Free Insurance Quotes by State ▼

Bookmark and Share

The Basics to Buying Life Insurance

One of the most important types of policies you can buy is a life insurance policy. This type of insurance provides financial protection and peace of mind to your family after you have passed away. Although death is never a pleasant thing to ponder, neither is the idea of leaving your family with serious financial burdens or problems that could have been prevented. Below is information that will make your insurance purchasing decision easier.

Types of Policies

Life insurance policies fall under two umbrellas: term or permanent. Before you make your decision, you need to understand the difference between the two. Term life insurance, as the name suggests, only covers you for a specific amount of time. For example, your policy may only provide coverage for ten years. To receive benefits, your beneficiaries must make their claim during that period. Permanent insurance has no time limit. As long as you are making the premiums, you are going to have your coverage. While that may seem fairly straightforward, permanent coverage comes in a couple of different types.

Types of Permanent Life Insurance

The more traditional permanent policies are known as whole life. These policies have a set premium paid over the life of the coverage and build cash-value over their life. Variable permanent life policies work in much the same way, but you get to decide where your premiums are invested in order to build the cash value of the policy. For example, you could choose to have the premiums invested in stocks so you could generate a higher return on your insurance investment. Finally, you might opt for universal life insurance which gives you some flexibility in setting your premiums and on determining the death benefit for the policy. For example, if you decide to reduce the coverage amount after 20 years because your children are all grown up and most of your debts are paid off then you would have that option.

Pros and Cons of Term Life Insurance

People who choose term life policies do so primarily because they are more affordable. If you want a sizable amount of coverage but have a limited budget, this is your best option. Most of the policies are renewable at the end of each term up until age 65 or 70. However, your premiums will normally increase each time you renew. Some term life policies can be converted into whole life policies so once your financial situation improves and you can afford higher premiums this would be an option. On the down side, the policy does not build cash value so you could end up spending more in premiums then the value of your policy. Also, if no claim is made during the policy period, the premiums are lost and you get no gain, except for peace of mind during that period, for what you’ve spent.

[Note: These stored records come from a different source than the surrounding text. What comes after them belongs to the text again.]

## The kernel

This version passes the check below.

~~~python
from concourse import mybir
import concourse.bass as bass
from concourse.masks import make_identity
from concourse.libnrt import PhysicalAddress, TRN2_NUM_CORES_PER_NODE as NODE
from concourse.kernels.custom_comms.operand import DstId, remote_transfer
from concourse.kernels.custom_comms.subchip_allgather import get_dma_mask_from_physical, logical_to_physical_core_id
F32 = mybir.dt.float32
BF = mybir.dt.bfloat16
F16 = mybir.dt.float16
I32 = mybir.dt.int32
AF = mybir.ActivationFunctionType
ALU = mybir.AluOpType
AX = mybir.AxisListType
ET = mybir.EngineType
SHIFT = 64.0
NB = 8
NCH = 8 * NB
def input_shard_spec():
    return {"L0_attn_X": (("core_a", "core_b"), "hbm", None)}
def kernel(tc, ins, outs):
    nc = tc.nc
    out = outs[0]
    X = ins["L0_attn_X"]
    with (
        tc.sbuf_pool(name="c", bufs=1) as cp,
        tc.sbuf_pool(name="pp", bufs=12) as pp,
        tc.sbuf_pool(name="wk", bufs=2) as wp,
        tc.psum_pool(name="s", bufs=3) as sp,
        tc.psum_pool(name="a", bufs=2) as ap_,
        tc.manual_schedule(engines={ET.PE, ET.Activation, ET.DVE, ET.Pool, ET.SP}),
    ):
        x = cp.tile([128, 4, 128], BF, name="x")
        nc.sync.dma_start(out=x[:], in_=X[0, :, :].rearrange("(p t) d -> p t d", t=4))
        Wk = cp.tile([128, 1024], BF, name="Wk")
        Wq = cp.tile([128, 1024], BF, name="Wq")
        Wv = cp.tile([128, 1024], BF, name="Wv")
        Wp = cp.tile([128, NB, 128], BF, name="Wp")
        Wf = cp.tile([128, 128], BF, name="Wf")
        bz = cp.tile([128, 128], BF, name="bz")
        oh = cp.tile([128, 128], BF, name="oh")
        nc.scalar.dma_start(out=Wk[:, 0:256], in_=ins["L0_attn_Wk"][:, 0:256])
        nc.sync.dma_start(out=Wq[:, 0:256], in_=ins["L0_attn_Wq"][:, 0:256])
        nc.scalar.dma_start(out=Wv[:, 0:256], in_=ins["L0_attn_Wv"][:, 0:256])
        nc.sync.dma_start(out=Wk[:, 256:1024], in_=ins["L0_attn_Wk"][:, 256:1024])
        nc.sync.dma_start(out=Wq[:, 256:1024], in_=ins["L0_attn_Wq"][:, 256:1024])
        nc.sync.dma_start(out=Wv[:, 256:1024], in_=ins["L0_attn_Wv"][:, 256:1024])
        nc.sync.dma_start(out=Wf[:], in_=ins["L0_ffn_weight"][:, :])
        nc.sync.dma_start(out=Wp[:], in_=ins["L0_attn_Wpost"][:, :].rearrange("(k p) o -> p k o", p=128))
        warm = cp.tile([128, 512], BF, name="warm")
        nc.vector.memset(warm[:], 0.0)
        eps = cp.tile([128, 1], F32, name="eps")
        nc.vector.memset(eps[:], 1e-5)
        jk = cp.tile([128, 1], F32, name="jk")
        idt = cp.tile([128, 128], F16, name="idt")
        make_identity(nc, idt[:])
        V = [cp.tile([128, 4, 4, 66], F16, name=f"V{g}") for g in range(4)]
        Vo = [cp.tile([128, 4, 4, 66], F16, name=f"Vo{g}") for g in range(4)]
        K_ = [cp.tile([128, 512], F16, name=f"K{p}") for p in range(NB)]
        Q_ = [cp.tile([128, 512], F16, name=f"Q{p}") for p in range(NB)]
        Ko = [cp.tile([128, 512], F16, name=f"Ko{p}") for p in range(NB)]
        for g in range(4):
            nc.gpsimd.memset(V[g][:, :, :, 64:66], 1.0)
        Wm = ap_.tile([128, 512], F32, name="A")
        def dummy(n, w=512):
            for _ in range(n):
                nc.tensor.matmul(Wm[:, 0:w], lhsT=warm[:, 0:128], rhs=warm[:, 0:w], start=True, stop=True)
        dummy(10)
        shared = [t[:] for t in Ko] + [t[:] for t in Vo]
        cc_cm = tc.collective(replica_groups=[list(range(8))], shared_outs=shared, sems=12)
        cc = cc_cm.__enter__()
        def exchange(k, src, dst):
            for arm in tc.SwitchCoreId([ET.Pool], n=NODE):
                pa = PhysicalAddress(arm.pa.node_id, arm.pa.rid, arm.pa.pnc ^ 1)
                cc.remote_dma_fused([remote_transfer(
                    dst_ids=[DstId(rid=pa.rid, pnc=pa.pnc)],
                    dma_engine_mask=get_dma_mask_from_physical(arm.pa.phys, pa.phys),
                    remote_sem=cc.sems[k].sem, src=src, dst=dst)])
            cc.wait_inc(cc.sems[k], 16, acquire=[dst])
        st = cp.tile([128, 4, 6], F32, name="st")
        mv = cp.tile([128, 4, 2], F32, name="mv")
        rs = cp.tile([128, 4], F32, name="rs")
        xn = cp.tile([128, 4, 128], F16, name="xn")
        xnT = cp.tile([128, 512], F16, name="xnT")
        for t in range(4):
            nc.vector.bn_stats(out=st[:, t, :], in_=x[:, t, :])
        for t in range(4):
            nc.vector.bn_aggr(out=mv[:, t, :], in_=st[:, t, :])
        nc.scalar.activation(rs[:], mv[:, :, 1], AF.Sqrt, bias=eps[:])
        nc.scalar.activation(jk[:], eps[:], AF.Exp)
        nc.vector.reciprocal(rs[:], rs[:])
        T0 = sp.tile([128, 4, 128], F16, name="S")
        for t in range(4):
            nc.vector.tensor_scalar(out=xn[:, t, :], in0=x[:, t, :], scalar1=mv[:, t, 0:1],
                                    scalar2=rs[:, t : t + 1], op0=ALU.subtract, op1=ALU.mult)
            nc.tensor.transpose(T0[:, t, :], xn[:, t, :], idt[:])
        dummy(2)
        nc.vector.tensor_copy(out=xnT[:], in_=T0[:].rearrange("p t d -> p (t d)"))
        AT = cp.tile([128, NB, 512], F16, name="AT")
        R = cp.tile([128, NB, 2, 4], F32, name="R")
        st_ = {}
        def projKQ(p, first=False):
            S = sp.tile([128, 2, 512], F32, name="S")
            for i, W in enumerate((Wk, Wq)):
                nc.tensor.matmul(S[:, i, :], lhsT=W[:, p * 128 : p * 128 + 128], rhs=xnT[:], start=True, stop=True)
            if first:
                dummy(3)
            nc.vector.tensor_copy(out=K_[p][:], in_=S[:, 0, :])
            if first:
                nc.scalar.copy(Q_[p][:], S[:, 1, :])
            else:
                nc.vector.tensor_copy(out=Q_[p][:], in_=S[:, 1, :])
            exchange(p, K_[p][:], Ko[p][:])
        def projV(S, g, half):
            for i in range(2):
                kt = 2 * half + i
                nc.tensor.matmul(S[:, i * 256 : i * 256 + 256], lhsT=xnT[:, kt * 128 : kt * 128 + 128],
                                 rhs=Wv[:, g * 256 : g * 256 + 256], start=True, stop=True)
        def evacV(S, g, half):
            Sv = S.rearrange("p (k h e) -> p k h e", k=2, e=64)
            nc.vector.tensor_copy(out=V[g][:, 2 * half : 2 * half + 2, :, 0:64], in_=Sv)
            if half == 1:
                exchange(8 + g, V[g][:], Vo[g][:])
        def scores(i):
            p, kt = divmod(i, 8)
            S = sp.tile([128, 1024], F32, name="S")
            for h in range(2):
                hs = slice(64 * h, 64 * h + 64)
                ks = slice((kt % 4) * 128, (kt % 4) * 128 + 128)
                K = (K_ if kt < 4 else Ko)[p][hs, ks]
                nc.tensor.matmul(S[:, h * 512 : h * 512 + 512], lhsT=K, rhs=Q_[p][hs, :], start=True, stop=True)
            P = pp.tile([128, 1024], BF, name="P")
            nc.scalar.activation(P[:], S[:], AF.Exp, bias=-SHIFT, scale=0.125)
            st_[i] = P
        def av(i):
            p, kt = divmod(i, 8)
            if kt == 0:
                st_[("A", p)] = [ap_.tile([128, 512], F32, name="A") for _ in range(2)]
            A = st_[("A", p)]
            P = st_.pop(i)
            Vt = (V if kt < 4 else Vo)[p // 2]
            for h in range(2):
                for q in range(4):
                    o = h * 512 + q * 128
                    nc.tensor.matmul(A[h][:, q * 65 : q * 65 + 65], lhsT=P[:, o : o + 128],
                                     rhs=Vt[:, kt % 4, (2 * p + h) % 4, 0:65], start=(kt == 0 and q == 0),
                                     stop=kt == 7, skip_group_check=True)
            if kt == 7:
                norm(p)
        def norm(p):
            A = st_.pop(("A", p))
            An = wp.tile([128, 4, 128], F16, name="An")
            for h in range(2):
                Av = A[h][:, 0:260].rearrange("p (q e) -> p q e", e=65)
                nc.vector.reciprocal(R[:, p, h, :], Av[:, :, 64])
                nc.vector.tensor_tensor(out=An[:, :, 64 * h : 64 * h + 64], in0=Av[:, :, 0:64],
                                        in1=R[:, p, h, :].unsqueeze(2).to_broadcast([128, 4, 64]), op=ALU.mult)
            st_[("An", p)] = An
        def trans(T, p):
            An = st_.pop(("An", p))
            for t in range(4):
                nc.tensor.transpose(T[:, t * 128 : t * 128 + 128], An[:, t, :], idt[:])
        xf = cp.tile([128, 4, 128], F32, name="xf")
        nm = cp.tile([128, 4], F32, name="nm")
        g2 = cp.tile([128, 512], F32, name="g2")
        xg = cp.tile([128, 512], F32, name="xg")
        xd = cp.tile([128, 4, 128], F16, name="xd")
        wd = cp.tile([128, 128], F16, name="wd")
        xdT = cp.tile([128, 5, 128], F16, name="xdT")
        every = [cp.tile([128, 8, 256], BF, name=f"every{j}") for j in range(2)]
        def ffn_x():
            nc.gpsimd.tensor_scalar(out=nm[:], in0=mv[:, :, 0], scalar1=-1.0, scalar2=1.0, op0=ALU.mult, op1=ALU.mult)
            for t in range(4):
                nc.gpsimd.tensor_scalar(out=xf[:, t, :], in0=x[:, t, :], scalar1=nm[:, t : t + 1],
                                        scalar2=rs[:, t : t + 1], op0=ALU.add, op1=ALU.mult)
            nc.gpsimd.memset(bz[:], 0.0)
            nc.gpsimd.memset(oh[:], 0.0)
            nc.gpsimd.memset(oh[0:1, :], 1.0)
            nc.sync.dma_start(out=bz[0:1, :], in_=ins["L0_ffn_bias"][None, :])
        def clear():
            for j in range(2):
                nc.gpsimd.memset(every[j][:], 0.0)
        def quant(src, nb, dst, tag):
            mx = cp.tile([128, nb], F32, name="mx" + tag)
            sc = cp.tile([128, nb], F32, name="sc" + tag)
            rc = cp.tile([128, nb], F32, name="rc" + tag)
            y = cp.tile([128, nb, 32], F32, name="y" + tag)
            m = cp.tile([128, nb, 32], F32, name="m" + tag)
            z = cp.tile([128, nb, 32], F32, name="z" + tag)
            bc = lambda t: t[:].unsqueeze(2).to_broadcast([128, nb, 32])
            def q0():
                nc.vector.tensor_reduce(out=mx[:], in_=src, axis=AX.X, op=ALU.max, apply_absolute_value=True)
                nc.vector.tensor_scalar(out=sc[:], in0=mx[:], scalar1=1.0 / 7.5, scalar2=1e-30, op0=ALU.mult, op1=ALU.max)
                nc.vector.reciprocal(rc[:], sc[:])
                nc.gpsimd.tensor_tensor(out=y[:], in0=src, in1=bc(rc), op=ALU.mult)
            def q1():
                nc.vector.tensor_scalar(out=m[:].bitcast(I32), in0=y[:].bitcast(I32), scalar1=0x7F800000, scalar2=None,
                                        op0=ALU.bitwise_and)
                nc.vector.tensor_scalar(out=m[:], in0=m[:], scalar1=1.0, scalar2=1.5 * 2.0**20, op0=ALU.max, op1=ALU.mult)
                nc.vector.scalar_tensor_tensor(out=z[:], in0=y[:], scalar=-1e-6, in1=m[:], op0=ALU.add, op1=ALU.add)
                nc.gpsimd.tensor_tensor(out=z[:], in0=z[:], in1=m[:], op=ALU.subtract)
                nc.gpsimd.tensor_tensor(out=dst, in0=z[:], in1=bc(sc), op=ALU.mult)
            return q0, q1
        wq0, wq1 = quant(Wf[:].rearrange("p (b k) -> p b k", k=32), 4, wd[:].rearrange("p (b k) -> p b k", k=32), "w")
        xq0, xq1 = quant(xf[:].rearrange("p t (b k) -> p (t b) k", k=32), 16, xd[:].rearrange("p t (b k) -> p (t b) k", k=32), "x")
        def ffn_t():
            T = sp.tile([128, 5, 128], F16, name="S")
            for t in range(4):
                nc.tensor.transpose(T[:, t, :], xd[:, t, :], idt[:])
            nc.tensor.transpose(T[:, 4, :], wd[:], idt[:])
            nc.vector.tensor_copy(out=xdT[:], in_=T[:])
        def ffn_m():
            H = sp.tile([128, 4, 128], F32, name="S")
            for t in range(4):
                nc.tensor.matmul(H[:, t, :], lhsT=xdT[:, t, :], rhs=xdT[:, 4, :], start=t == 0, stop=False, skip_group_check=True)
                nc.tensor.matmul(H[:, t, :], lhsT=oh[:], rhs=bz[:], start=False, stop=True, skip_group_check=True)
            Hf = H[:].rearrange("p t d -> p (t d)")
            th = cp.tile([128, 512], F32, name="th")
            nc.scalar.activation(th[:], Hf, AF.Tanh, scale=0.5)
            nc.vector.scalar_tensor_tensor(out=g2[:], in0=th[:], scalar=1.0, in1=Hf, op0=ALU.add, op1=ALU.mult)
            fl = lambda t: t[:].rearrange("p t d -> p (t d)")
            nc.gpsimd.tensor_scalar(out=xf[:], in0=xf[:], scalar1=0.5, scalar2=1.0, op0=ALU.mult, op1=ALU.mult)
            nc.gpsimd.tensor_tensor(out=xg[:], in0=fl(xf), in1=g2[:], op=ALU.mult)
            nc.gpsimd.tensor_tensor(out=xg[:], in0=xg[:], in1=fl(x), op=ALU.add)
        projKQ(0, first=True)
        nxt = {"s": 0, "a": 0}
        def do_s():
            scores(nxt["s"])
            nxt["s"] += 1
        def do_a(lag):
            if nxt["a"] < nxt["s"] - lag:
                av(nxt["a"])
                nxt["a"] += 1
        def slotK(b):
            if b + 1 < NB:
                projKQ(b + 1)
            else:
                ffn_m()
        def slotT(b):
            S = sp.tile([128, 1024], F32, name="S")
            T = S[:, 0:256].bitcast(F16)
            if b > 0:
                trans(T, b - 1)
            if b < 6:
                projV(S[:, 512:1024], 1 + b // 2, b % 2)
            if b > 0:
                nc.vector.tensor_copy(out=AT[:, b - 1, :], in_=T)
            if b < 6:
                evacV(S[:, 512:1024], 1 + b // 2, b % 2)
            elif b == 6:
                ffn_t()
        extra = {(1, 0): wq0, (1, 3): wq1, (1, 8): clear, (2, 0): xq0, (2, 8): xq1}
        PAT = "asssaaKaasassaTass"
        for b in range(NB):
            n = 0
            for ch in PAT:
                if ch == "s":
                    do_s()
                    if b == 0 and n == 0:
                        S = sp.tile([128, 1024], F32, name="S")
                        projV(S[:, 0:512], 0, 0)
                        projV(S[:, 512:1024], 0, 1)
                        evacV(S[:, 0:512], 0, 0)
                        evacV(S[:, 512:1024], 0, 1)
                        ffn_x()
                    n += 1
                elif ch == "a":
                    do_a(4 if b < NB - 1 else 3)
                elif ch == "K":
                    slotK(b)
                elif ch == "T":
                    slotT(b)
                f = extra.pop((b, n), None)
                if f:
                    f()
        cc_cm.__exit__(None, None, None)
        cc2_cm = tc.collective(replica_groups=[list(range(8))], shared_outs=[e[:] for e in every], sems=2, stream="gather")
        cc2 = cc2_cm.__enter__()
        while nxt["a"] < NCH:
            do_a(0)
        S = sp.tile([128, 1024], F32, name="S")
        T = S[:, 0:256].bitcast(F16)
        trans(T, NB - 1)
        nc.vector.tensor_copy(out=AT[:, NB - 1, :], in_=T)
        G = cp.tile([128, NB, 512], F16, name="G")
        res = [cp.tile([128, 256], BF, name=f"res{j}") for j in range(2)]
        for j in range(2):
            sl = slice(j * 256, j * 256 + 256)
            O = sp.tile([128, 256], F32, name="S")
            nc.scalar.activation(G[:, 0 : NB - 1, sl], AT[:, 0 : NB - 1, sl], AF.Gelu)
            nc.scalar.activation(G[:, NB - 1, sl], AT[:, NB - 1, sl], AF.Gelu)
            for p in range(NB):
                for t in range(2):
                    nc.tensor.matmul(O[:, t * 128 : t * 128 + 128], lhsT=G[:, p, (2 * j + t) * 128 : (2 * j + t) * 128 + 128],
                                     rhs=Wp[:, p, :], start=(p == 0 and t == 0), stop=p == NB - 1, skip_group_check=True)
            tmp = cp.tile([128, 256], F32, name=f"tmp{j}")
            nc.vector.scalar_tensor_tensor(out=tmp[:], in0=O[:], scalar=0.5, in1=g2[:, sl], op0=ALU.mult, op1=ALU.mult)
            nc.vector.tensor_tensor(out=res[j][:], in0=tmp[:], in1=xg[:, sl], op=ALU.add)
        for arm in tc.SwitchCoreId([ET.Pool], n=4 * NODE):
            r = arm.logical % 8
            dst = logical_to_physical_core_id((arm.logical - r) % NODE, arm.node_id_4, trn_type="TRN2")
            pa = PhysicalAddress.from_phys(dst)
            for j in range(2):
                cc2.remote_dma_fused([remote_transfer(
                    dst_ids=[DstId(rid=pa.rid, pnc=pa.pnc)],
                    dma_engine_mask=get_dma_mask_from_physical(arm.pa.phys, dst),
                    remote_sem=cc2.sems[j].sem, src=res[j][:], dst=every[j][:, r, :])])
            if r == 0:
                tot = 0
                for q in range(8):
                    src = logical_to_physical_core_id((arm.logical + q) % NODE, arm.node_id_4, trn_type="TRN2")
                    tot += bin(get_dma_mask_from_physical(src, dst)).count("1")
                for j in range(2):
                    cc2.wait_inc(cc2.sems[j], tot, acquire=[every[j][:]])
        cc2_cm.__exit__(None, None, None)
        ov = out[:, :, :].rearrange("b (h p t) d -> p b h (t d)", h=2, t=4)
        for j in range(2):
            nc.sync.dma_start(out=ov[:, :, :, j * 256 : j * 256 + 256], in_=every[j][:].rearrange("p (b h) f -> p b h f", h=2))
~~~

Pros and Cons of Permanent Insurance

The price difference between term and permanent policies is quite large. As a result, you might end up being underinsured if you opt for a permanent policy. On the bright side, as long as you continue making the payments, your coverage cannot be canceled so your family will have guaranteed financial protection. Another benefit is the stable premium. You will always know how much to pay for your premiums because they will stay the same for the life of the policy. Purchasing when you are young and in good health, therefore, will save you a lot of money on your insurance as you get older and your health deteriorates.

Costs of Coverage

The price of your premiums will be determined by a number of factors. As discussed above, the type of policy you choose will have a major impact on how much you will end up paying. Also, your age and health at the time of applying for coverage will be major factors. The underwriters of the policy have risk analysis methods that use to determine whether covering you makes financial sense for the company. If it doesn’t because you are over 50 or have a chronic health problem, such as diabetes, then you’ll pay higher premiums or may be refused coverage altogether. Smoking will also increase your premiums drastically.

Importance of Honesty

Insurance companies go through the life insurance applications thoroughly, even after they have been approved. If any information your provide on that form is deemed false, your policy can be immediately voided and your family will not receive any of the benefits you wanted them to have after you were gone. Because insurance companies do not want to pay those benefits, they will look for loopholes so always complete the application honestly even if you suspect you may be turned down as a result of something you’ve said.

Guaranteed Death Benefit

When you are investigating different policies before choosing your life insurance coverage, be sure to choose one that has guaranteed death benefits. That means the amount of the policy you choose is guaranteed to be the amount paid to your family members. If that is not the case, the death benefit may be less because of changes in interest rates or because of a loss in the investments made with your premiums.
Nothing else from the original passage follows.